No-deal Brexit one of ‘biggest threats to European unity’
British foreign secretary Jeremy Hunt to say ‘Britain would, of course, find way to prosper’
The British government prepares to publish the first tranche of more than 70 “technical notices” designed to prepare for the possibility of a no-deal Brexit.
A chaotic, no-deal Brexit would create a strategic split between Britain and its European allies that would take a generation to heal, Britain’s foreign secretary will warn on Tuesday. Jeremy Hunt will tell the US Institute of Peace in Washington that failure to reach a Brexit deal would add to the threats facing the values underpinning the post-war international order.
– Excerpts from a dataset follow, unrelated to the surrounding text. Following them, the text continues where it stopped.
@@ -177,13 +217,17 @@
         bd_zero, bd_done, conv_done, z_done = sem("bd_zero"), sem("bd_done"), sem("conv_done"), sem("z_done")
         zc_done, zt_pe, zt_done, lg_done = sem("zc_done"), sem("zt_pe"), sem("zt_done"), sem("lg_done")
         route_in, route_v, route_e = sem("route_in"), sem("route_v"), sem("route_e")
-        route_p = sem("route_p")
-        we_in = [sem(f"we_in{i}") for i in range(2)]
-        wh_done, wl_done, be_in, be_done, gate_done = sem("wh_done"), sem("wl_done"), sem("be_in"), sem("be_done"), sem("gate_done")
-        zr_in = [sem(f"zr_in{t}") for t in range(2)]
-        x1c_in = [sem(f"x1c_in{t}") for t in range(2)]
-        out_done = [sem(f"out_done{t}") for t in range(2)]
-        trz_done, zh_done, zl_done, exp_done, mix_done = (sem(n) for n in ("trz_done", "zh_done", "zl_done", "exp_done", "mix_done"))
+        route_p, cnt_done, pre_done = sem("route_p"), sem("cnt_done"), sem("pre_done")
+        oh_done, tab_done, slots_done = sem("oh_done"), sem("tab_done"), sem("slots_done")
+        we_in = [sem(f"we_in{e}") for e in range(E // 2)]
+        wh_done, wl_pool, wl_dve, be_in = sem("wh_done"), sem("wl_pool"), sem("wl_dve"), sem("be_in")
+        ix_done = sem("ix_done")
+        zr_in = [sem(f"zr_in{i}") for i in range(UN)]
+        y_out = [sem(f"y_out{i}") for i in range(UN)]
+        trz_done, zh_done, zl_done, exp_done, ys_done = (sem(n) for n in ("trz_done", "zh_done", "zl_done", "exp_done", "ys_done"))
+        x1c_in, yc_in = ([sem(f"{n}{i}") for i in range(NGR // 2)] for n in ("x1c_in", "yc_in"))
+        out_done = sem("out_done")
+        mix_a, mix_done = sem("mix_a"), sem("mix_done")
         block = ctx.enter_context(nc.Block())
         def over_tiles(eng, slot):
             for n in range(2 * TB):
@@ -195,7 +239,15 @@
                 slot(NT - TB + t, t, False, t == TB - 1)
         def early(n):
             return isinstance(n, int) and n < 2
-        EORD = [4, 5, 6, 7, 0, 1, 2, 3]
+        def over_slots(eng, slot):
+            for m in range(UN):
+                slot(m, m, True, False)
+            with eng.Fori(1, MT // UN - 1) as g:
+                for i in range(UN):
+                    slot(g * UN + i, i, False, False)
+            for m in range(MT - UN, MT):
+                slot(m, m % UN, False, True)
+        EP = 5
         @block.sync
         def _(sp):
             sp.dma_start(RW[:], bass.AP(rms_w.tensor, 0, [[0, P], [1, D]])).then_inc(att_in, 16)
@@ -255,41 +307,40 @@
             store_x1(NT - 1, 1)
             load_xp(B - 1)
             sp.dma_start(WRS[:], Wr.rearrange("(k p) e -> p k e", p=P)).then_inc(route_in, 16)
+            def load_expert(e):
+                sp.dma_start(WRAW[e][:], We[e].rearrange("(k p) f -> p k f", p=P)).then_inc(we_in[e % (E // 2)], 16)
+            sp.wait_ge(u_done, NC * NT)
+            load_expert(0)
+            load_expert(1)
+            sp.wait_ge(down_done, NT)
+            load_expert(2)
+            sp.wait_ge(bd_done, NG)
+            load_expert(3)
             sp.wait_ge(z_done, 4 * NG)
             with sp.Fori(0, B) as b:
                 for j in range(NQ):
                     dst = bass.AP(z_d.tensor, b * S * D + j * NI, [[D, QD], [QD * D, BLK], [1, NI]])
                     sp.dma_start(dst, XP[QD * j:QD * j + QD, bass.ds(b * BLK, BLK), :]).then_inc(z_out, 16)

“One of the biggest threats to European unity would be a chaotic no-deal Brexit. Britain would, of course, find a way to prosper and we have faced many greater challenges in our history. But the risk of a messy divorce, as opposed to the friendship we seek, would be a fissure in relations between European allies that would take a generation to heal – a geostrategic error for Europe at an extremely vulnerable time in our history,” he will say.
“So, as I have been saying to European governments, now is the time for the European Commission to engage with an open mind with the fair and constructive proposals made by the prime minister.”
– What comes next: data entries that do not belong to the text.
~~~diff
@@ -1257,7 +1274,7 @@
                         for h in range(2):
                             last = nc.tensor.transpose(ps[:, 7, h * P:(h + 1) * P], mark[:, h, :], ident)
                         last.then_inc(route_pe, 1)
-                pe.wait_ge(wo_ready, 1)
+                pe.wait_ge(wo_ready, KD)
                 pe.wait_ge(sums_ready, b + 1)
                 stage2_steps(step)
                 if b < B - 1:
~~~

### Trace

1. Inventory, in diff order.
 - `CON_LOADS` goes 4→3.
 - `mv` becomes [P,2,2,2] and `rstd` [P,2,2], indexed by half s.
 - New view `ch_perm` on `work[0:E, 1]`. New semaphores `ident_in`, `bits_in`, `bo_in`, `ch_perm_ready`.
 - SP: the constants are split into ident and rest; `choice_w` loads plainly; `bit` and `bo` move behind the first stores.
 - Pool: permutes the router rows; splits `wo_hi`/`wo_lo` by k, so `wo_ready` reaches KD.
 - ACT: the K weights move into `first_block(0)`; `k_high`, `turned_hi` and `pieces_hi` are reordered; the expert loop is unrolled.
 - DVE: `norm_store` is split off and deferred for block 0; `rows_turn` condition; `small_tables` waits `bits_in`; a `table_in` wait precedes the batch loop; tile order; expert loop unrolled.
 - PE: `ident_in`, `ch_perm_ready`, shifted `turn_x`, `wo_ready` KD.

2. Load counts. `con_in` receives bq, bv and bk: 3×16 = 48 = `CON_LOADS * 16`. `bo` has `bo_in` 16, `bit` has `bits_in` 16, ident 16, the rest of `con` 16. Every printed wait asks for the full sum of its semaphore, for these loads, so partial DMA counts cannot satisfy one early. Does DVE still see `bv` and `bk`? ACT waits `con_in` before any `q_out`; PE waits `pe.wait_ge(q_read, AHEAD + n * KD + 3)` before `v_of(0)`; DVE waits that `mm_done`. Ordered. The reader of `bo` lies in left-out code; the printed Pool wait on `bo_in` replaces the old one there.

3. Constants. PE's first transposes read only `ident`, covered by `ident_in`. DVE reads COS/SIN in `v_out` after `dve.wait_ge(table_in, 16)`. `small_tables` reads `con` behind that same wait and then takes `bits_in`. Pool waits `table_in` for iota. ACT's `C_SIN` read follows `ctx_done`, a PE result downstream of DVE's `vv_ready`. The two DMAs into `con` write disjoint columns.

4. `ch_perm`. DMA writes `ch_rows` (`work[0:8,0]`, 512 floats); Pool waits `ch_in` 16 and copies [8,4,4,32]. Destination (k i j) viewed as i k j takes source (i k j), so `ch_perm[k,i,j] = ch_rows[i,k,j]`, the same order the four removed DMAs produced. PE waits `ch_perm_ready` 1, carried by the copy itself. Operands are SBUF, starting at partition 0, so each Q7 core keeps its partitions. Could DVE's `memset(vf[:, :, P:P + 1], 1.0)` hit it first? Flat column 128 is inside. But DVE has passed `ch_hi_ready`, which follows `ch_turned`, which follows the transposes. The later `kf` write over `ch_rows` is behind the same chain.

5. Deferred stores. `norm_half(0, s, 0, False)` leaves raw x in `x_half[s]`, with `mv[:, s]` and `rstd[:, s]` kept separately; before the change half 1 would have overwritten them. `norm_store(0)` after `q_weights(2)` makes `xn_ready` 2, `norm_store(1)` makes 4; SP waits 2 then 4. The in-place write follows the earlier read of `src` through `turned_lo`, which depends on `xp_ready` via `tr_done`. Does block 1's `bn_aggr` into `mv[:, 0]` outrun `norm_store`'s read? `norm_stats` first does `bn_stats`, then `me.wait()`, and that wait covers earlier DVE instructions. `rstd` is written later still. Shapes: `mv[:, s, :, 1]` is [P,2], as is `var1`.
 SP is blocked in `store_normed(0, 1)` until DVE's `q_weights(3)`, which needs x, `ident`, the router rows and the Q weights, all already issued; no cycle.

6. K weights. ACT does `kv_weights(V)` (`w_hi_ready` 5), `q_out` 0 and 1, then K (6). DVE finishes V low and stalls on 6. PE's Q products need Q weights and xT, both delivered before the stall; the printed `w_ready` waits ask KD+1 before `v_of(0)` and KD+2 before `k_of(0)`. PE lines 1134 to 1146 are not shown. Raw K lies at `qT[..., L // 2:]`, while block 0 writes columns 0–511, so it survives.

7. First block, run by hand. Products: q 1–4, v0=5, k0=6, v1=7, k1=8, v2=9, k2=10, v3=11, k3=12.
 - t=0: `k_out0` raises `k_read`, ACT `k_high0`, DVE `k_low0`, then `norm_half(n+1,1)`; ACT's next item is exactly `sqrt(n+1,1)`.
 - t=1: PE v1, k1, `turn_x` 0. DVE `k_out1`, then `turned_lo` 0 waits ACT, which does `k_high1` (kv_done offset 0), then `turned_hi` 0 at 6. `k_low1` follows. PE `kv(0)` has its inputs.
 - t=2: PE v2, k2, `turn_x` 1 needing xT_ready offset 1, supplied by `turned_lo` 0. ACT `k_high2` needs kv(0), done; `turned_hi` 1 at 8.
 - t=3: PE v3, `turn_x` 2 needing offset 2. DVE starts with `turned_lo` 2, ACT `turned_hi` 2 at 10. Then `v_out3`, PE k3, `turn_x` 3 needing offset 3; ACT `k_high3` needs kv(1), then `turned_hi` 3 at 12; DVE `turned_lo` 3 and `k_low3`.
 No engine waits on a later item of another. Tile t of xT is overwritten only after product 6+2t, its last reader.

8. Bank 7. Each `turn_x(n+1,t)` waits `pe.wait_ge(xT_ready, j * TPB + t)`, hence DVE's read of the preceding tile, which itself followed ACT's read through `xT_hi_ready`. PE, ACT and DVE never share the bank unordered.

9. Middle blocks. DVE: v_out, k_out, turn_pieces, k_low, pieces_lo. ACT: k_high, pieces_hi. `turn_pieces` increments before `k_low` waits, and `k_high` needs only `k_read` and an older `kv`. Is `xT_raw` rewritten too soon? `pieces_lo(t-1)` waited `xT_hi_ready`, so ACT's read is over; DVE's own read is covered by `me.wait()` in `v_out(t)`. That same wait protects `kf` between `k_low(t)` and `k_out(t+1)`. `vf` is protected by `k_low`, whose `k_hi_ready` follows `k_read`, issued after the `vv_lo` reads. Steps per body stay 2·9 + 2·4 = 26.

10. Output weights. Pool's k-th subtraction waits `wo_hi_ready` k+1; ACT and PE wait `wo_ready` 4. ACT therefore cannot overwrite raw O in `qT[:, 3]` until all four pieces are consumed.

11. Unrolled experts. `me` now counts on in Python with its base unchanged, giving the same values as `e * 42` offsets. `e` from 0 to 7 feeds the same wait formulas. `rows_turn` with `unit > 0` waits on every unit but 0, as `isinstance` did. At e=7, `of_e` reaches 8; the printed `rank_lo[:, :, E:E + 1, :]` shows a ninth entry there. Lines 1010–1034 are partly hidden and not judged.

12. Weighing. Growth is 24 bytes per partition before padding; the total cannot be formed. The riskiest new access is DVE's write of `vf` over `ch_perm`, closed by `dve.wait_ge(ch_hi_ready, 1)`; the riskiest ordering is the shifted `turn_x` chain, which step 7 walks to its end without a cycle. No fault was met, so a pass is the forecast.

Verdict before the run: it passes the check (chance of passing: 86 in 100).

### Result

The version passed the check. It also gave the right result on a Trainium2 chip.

Mr Hunt faced criticism from hardline Conservative Brexiteers last week when he described a no-deal Brexit as “a mistake we would regret for generations”. He tweeted later that Britain would survive and prosper without a deal, suggesting that failure to reach an agreement would be a big mistake for Europe.
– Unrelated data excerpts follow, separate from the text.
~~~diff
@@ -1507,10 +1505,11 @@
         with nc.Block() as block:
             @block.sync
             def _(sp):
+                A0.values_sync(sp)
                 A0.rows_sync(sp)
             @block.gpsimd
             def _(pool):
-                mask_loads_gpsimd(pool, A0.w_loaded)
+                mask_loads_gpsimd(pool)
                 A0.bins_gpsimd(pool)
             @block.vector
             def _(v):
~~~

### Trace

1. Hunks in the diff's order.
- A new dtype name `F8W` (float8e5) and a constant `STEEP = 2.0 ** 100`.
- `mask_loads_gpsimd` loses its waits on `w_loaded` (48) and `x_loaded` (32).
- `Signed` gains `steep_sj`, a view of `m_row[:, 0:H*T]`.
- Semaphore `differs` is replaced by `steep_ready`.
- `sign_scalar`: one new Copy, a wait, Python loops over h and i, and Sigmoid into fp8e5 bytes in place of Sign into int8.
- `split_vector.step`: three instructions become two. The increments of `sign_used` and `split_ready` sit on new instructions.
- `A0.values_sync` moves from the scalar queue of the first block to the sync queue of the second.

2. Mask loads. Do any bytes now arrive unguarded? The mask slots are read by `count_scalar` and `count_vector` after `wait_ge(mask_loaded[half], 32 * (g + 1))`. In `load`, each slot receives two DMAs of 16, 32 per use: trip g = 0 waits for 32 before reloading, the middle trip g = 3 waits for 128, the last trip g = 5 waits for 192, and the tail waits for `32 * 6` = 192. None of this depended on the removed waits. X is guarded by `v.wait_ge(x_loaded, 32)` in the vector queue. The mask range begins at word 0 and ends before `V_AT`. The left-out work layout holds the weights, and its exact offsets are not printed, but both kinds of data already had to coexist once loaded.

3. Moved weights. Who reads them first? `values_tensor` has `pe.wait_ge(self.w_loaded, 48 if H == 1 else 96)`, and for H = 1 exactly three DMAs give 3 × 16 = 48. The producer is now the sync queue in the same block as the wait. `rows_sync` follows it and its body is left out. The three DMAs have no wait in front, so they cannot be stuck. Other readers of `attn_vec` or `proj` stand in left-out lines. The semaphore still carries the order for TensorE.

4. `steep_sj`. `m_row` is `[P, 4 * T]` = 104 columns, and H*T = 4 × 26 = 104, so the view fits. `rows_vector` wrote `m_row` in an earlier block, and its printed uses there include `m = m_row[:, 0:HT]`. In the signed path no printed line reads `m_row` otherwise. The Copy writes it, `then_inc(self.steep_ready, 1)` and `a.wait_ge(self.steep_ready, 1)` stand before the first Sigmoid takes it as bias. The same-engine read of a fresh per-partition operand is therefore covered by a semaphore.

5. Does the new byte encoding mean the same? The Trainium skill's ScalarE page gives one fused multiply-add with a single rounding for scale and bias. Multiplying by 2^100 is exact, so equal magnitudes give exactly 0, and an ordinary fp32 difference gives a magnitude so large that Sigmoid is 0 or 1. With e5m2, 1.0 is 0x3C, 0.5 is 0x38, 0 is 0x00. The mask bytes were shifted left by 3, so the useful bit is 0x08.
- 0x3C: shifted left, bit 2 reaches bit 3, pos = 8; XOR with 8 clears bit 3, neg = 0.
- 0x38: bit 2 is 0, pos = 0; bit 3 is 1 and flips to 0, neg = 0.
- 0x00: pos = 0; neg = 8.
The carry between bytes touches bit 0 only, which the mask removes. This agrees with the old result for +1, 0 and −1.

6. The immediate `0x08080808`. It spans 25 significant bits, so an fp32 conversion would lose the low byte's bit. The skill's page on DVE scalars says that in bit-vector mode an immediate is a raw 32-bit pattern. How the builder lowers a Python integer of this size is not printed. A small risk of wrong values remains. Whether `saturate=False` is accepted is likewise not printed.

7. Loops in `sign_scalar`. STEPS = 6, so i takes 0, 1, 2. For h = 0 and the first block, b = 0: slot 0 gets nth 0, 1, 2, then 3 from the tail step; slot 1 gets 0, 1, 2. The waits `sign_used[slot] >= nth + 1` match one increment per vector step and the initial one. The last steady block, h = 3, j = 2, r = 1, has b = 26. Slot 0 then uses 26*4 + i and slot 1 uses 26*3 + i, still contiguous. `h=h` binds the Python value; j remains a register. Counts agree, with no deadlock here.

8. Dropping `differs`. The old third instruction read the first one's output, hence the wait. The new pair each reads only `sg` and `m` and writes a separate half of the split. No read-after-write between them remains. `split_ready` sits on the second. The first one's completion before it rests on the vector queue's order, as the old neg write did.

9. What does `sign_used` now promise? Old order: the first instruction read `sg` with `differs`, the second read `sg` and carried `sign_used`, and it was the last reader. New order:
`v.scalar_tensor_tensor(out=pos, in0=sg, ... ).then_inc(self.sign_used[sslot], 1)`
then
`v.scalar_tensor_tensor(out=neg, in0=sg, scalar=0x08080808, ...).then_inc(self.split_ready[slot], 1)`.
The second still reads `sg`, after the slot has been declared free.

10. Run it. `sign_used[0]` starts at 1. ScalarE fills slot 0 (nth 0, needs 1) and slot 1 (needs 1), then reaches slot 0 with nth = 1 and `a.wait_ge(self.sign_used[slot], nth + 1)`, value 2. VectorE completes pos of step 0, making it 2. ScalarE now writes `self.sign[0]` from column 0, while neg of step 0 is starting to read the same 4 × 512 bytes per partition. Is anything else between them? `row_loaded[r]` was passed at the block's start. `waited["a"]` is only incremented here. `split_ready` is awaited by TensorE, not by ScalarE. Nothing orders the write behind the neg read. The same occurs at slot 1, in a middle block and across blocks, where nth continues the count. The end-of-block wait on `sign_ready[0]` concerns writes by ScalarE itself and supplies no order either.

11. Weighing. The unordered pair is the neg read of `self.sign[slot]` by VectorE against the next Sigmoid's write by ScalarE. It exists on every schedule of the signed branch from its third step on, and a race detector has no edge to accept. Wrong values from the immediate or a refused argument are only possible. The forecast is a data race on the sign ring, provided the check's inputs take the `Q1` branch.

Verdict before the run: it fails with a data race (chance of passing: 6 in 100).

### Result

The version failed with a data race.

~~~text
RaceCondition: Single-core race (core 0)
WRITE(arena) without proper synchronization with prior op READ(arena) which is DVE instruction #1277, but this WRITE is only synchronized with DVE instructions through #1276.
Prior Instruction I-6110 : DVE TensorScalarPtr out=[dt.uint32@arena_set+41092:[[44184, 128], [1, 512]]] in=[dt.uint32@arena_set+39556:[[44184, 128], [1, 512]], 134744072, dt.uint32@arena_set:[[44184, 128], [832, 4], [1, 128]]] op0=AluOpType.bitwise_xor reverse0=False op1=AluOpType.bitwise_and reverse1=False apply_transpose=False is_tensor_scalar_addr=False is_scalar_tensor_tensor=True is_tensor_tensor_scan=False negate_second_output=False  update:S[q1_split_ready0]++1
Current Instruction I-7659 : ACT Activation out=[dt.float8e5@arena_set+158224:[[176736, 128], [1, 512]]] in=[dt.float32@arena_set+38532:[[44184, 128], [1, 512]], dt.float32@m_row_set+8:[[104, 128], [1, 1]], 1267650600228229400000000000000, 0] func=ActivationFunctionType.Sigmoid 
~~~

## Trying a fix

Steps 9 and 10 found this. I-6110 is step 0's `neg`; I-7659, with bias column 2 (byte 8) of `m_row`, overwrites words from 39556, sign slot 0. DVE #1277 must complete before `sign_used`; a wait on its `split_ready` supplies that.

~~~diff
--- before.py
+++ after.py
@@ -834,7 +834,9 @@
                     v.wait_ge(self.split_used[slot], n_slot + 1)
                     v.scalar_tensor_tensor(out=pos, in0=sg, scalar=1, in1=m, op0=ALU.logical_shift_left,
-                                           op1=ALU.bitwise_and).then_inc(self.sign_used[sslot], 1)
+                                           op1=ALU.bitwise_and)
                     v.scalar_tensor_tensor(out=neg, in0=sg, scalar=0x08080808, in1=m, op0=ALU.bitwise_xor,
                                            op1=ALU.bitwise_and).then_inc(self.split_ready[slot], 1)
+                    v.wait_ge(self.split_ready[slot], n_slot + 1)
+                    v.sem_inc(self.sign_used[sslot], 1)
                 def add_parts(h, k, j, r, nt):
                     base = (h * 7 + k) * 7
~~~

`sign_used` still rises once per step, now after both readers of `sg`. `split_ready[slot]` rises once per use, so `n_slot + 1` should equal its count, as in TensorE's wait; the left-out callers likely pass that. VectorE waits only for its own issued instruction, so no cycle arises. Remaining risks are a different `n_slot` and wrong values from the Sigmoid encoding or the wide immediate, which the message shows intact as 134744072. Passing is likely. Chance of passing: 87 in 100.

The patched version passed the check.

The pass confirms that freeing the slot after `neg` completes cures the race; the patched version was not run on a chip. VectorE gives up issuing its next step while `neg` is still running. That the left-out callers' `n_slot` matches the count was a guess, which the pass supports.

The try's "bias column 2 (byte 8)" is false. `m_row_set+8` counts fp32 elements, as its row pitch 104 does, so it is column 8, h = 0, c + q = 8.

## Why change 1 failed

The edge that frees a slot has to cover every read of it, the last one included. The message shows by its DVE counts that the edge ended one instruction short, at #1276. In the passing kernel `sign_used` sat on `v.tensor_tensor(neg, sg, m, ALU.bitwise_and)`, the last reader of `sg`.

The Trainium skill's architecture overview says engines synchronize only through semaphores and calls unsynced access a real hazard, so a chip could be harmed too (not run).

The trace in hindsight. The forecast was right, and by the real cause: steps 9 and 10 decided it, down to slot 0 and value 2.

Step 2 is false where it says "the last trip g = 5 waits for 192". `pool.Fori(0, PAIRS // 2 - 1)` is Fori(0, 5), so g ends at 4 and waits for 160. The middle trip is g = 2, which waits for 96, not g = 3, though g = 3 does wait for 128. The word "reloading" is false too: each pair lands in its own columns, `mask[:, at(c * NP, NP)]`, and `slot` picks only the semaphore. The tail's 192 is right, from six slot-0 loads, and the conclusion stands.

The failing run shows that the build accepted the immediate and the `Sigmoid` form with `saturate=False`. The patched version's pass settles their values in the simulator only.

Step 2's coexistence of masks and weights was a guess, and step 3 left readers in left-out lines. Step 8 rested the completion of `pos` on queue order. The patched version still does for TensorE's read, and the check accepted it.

His latest remarks come as the British government prepares to publish the first tranche of more than 70 “technical notices” designed to prepare for the possibility of a no-deal Brexit. The notices will include advice for businesses, citizens and public bodies on the impact of a no-deal Brexit on everything from air services to veterinary medicine.
One notice is expected to cover the consequences of a no-deal Brexit for the Common Travel Area between Britain and the Republic. Downing Street said the advice would be “sensible, proportionate, and part of a common-sense approach to ensure stability, whatever the outcome of talks”.
The Daily Telegraph reported on Monday that EU citizens now in Britain will be allowed to continue living and working in the country even if there is no Brexit deal. Britain would make the offer unilaterally, regardless of whether the EU offers similar rights to British citizens living on the continent.
“Making an offer is not only important to provide certainty publicly, but will enable the UK government to take the moral high ground. A number of other plans are also dependent on the government’s position on this issue, relying heavily on the availability of existing labour in a ‘no deal’ scenario,” the Telegraph quoted a leaked cabinet paper as saying.